Gottfried Leibniz wrote Letter L-312 to Leeuwenhoek about magnets and the magnetic power of the earth

Date: 
January 1, 1697
L-number: 
L-312

No manuscript is known.

In this undated letter, Leibniz replies to Leeuwenhoek’s observations about magnets and offers his speculations about magnets and the magnetic power of the Earth.

A copy in German translation in the hand of Christoph Gottlieb von Murr is to be found in Berlin, Staatsbibliothek Preuß. Kulturbesitz Ms. lat. fol. 311 B Bl. 46-47, 1 quarto page.

The text of this partial letter from Leibniz to Leeuwenhoek is probably a French translation of a now missing draft letter by Leibniz, sent by him as an enclosure with one of his letters to Louis Bourguet (1678-1742), a French polymath living in Neuchâtel, who wrote on archaeology, geology, philosophy, biblical scholarship and mathematics. Bourguet’s correspondence with Leibniz, published in 1768, contains letters exchanged between December 1714 and 2 July 1716. These letters were provided to Louis Dutens (1730-1812), the 18th-century editor of Leibniz’s correspondence, by Claude-Nicolas Le Cat (1700-1768), “Secrétaire perpétuel” of the Académie de Rouen, through the mediation of Nicolas Gobet (c. 1735-c. 1781), a French historian and mineralogist and “Secrétaire du conseil du comte d’Artois”. See: Dutens, Leibnitii Opera Omnia, vol. 2 (Geneva, 1768), p. 324 (note).

Even though Leibniz visited Leeuwenhoek in 1676, the surviving exchange of letters between them occurred in the final two years of Leibniz’s life, 1715 and 1716. In those letters, magnets are never mentioned. It is then possible that this undated letter fragment is part of a lost exchange of letters from 1697 because Philosophical Transactions, vol. 19, no. 227, published in April 1697, has Leeuwenhoek’s Letter 184 [108] L-318 of 5 April 1697 (Collected Letters, vol. 12), in which he discusses some of the topics Leibniz writes about in this fragment. See note 2 below.

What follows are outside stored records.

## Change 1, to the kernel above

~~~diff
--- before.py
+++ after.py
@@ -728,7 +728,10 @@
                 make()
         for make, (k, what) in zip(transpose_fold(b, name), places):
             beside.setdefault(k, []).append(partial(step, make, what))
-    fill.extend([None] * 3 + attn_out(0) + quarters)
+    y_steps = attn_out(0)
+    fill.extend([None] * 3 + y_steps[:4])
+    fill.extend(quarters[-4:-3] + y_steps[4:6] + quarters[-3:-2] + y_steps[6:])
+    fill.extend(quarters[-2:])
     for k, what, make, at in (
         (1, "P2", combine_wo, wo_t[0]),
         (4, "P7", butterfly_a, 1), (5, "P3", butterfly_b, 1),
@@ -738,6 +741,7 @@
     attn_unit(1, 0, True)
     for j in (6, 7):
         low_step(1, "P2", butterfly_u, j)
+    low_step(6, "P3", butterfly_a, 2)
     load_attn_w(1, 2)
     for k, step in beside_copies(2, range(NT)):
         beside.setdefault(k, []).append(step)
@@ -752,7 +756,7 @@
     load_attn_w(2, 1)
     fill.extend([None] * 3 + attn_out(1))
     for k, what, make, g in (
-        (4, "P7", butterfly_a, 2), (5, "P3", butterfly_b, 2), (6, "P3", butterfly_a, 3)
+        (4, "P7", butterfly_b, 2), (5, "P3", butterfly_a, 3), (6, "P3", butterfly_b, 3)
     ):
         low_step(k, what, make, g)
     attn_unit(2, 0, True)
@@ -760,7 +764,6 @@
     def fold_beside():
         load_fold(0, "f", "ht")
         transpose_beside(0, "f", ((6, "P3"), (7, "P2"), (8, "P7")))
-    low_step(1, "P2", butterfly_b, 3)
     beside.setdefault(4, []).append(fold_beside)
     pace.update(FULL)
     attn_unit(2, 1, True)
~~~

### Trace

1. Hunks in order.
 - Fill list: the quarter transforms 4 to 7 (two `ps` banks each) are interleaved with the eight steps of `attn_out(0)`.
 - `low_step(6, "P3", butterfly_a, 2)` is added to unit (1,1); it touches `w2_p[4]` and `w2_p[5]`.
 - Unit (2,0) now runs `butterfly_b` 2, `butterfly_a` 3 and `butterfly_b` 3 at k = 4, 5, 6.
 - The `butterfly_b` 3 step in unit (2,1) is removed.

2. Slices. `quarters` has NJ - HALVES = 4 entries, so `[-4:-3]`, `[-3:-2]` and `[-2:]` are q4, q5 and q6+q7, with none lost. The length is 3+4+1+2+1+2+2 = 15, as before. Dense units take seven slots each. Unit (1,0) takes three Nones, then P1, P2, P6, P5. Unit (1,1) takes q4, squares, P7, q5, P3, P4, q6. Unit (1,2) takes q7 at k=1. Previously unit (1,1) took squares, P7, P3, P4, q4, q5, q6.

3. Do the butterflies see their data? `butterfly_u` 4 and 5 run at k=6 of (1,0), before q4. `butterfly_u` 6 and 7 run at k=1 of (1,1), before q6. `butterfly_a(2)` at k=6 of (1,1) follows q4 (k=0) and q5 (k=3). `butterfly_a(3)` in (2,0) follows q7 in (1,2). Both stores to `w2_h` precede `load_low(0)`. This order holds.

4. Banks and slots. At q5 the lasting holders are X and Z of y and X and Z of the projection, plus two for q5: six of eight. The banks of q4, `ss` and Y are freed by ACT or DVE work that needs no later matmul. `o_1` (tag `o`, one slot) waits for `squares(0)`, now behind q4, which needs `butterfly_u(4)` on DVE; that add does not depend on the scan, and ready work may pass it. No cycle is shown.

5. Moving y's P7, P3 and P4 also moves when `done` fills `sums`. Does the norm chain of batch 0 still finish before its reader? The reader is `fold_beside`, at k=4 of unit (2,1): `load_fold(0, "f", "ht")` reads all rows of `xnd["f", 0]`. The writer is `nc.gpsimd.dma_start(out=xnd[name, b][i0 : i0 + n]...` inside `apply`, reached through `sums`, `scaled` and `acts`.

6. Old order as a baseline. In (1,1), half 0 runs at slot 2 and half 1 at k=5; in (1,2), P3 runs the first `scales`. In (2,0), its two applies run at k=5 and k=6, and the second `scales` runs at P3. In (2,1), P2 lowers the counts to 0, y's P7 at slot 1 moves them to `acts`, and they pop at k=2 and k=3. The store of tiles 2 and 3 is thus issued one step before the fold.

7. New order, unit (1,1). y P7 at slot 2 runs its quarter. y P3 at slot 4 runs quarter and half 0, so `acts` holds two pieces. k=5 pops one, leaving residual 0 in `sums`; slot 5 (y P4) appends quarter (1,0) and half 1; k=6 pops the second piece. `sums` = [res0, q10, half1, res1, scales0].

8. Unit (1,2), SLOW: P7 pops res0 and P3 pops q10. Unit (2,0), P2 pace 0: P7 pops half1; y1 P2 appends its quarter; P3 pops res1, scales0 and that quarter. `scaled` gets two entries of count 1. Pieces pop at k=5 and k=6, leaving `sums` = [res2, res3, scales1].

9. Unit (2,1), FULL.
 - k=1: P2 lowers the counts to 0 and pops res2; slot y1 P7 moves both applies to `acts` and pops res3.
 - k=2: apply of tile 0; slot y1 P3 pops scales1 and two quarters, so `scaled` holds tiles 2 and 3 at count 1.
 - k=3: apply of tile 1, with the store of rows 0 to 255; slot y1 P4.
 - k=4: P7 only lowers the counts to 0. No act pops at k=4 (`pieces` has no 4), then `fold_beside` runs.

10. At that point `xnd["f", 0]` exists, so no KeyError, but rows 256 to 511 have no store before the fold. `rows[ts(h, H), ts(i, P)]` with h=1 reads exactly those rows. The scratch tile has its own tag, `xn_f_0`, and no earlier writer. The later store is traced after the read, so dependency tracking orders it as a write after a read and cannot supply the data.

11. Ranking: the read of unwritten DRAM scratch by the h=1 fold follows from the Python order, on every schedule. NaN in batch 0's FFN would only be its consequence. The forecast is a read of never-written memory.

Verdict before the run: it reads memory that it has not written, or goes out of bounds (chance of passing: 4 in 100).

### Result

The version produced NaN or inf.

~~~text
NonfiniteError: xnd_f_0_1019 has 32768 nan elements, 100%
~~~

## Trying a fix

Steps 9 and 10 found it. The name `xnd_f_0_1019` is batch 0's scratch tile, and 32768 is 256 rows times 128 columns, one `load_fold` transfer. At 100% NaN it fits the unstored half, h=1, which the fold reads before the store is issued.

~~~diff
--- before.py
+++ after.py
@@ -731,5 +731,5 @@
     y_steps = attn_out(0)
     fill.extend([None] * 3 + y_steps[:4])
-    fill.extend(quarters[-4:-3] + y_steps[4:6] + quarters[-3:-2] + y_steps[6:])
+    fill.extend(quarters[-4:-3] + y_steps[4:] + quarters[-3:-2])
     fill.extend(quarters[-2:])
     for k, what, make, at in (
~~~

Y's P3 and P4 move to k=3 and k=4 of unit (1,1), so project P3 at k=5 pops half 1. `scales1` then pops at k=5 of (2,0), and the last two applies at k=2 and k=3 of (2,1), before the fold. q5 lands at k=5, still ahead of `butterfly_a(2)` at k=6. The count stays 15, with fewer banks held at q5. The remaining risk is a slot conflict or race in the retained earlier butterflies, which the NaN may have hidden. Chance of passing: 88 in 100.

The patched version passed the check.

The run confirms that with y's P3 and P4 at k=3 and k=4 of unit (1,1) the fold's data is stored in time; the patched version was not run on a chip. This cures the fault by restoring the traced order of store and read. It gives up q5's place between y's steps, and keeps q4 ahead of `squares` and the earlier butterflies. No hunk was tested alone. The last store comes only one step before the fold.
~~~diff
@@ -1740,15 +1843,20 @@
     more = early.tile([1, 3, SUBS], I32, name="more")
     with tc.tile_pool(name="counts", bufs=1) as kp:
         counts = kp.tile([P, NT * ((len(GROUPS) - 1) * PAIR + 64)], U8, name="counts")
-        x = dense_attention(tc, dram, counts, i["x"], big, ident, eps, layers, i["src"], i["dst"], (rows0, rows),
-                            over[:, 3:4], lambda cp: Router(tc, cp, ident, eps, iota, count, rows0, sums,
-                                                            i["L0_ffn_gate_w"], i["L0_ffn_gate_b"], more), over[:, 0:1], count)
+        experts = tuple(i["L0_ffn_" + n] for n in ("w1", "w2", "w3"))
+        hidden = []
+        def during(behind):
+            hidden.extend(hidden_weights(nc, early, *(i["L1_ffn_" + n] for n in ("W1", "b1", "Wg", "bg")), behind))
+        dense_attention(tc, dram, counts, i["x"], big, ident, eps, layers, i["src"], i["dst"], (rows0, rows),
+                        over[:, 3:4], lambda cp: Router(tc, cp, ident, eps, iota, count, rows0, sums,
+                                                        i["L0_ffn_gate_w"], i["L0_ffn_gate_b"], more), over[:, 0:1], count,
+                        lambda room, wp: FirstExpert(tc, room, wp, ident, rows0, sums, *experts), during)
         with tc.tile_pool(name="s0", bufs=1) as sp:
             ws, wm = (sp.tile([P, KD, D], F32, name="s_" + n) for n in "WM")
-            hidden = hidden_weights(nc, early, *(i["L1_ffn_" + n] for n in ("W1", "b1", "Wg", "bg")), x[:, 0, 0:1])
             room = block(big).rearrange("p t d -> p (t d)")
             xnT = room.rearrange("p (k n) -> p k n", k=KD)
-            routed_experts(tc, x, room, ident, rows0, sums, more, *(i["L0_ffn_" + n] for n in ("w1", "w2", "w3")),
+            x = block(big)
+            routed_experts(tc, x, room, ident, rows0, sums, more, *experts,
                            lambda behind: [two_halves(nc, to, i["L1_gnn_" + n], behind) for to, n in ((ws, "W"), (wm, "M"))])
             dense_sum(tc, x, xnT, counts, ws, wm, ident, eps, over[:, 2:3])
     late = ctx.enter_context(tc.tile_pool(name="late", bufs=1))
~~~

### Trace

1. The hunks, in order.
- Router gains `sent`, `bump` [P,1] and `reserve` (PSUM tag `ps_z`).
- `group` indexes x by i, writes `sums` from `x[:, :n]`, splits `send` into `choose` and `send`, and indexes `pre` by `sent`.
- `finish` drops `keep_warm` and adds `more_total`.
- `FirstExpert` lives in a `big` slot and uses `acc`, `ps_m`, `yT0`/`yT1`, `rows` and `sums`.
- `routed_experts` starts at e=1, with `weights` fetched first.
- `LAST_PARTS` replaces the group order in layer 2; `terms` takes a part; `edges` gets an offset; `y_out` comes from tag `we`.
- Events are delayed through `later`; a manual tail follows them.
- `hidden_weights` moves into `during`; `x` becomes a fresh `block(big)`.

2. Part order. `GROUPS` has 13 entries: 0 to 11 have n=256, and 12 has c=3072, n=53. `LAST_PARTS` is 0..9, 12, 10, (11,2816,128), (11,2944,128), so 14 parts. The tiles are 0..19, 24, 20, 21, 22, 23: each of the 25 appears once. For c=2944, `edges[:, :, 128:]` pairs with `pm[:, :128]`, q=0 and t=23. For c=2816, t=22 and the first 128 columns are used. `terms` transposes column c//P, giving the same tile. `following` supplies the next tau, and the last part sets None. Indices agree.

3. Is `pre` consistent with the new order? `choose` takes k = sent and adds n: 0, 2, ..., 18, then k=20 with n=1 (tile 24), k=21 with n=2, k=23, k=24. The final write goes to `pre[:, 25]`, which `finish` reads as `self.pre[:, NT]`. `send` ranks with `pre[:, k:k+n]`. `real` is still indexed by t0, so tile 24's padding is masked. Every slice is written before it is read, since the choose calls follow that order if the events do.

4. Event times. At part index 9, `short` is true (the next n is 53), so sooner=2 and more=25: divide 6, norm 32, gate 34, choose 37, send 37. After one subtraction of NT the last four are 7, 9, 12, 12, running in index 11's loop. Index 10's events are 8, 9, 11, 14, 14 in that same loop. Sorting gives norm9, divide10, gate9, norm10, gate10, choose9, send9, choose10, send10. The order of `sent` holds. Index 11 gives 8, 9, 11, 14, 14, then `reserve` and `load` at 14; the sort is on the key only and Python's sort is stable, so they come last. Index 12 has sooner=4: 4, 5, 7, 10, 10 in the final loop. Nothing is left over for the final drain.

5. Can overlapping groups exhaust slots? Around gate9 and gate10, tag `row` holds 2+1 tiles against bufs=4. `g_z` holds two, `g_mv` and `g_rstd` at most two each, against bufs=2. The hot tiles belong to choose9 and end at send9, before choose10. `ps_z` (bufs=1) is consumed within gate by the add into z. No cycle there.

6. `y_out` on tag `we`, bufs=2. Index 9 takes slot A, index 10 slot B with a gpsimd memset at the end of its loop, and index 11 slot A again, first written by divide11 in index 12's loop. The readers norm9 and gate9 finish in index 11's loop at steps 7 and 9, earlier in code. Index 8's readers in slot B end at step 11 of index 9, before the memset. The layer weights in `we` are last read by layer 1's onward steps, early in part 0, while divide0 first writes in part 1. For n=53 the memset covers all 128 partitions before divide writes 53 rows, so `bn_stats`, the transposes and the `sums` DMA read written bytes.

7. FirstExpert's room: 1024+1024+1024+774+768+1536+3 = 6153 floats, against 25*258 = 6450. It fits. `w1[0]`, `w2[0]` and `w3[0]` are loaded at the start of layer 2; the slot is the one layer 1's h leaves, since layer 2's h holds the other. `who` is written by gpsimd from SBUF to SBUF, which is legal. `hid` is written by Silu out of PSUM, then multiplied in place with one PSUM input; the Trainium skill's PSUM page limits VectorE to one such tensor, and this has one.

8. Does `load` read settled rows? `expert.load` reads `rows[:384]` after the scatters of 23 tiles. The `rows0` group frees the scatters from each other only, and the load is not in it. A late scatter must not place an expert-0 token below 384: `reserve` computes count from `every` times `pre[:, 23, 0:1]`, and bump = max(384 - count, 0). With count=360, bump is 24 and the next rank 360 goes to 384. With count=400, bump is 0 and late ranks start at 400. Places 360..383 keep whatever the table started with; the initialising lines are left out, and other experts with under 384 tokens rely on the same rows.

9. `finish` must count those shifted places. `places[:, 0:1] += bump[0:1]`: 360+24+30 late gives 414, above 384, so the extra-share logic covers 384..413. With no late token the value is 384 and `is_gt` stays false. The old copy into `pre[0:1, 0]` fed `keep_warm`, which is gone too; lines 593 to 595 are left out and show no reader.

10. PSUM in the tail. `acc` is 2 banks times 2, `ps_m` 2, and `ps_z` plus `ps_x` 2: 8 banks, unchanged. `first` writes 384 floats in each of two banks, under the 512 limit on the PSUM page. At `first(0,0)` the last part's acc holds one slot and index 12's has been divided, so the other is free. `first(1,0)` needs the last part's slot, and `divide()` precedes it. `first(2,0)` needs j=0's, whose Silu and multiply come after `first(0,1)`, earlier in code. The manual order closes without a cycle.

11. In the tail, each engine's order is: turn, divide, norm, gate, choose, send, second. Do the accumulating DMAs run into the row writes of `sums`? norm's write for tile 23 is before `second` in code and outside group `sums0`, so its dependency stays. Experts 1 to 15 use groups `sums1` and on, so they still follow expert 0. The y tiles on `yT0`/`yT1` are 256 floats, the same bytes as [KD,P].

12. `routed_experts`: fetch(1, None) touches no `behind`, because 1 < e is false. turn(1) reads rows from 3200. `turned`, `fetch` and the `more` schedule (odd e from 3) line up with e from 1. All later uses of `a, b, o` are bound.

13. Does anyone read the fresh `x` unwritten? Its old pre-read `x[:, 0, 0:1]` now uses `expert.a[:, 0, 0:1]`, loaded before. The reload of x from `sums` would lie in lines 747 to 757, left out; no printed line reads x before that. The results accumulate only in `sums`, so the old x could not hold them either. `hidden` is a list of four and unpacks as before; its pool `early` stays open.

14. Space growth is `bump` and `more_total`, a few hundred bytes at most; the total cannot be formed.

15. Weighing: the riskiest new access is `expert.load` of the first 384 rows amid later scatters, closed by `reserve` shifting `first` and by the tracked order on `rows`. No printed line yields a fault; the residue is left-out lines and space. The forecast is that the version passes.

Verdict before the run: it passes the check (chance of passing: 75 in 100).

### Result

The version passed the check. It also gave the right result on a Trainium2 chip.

Leibniz’s reading of Leeuwenhoek’s Letter 184 [108] L-318 of 5 April 1697 in Philosophical Transactions no. 227 of the same month or the excerpt in Pieter Rabus’s Boekzaal van Europe of May and June 1697 could have caused him to write to Leeuwenhoek later that year. He begins by thanking L. for his “reply”, which suggests a prior letter from Leibniz as well as a reply from Leeuwenhoek.

Becchi’s chapter “Leibniz, Leeuwenhoek and the School for Microscopists” discusses only the five letters to Leibniz that Leeuwenhoek published in Send-Brieven and the five letters from Leibniz that are in Collected Letters, vol. 17 and vol. 18.

Document: 

Published in L. Dutens, 1768: Gothofredi Guillelmi Leibnitii Opera Omnia, vol. 2, pp. 92-94 (Geneva: Apud Fratres de Tournes) – French text with the title “Sur l’ Aimant” (On the magnet).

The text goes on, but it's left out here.